= Stephen Frink =

Underwater photographer and publisher

Stephen Frink (born 1949) is a prolific underwater photographer, wildlife photographer, photo journalist, editor and publisher. Frink has contributed to Skin Diver magazine and Scuba Diving magazine. He is currently the publisher of Alert Diver magazine, an upscale quarterly publication for the Divers Alert Network.

== Early life ==
Frink was born in Iowa and moved to Illinois in his youth. He was a competitive swimmer in his youth. He moved to Key Largo, Florida in 1978.

== Career ==
In Key Largo, he maintains a small studio for underwater photo services, as well as camera rentals, film processing, and dive tours. Frink has his own stock photo agency, Stephen Frink Collection.

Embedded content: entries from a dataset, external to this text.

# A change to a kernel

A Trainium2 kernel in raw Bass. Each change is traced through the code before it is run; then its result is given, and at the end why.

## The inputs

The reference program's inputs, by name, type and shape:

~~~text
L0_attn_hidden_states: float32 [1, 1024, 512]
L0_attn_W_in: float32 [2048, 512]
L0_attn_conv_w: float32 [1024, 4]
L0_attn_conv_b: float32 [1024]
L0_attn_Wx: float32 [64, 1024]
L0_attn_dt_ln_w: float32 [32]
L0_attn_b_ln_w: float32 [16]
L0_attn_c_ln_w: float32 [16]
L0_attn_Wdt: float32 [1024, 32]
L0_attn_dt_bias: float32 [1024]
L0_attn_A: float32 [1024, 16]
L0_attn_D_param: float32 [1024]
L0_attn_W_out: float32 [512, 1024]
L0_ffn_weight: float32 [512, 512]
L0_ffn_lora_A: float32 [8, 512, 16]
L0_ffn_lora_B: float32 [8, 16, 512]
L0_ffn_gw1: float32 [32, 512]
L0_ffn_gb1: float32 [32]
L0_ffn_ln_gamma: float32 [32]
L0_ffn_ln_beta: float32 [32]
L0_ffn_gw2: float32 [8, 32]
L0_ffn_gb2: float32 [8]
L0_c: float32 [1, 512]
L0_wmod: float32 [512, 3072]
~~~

Frink has been commissioned by commercial clients including Oceanic, Canon, Nikon, American Express, Rolex, and Victoria's Secret. In March 2020 he was named Photographer of the Week by Dive Photo Guide. He is a "Canon Explorer of Light," and the only marine photographer within this select group of professionals. His work has appeared on the cover of Newsweek magazine and is displayed on the walls of Murray Nelson Government & Cultural Center in Florida.

In 2011, he went on an expedition for oceanic whitetip sharks with fellow wildlife photographers Stuart Cove and Marko Dimitrijevic. Frink and Dimitrijevic's photos from several shark expeditions have been awarded prizes, including part of Alert Diver's Ocean Views Highly Honored Gallery in 2017. In 2016, he was awarded the Distinguished NOGI award for art by the Academy of Underwater Arts and Science.

He is often cited as one of the most frequently published underwater photographers in the world.

== Personal life ==
He has a second home in Rougemont, North Carolina.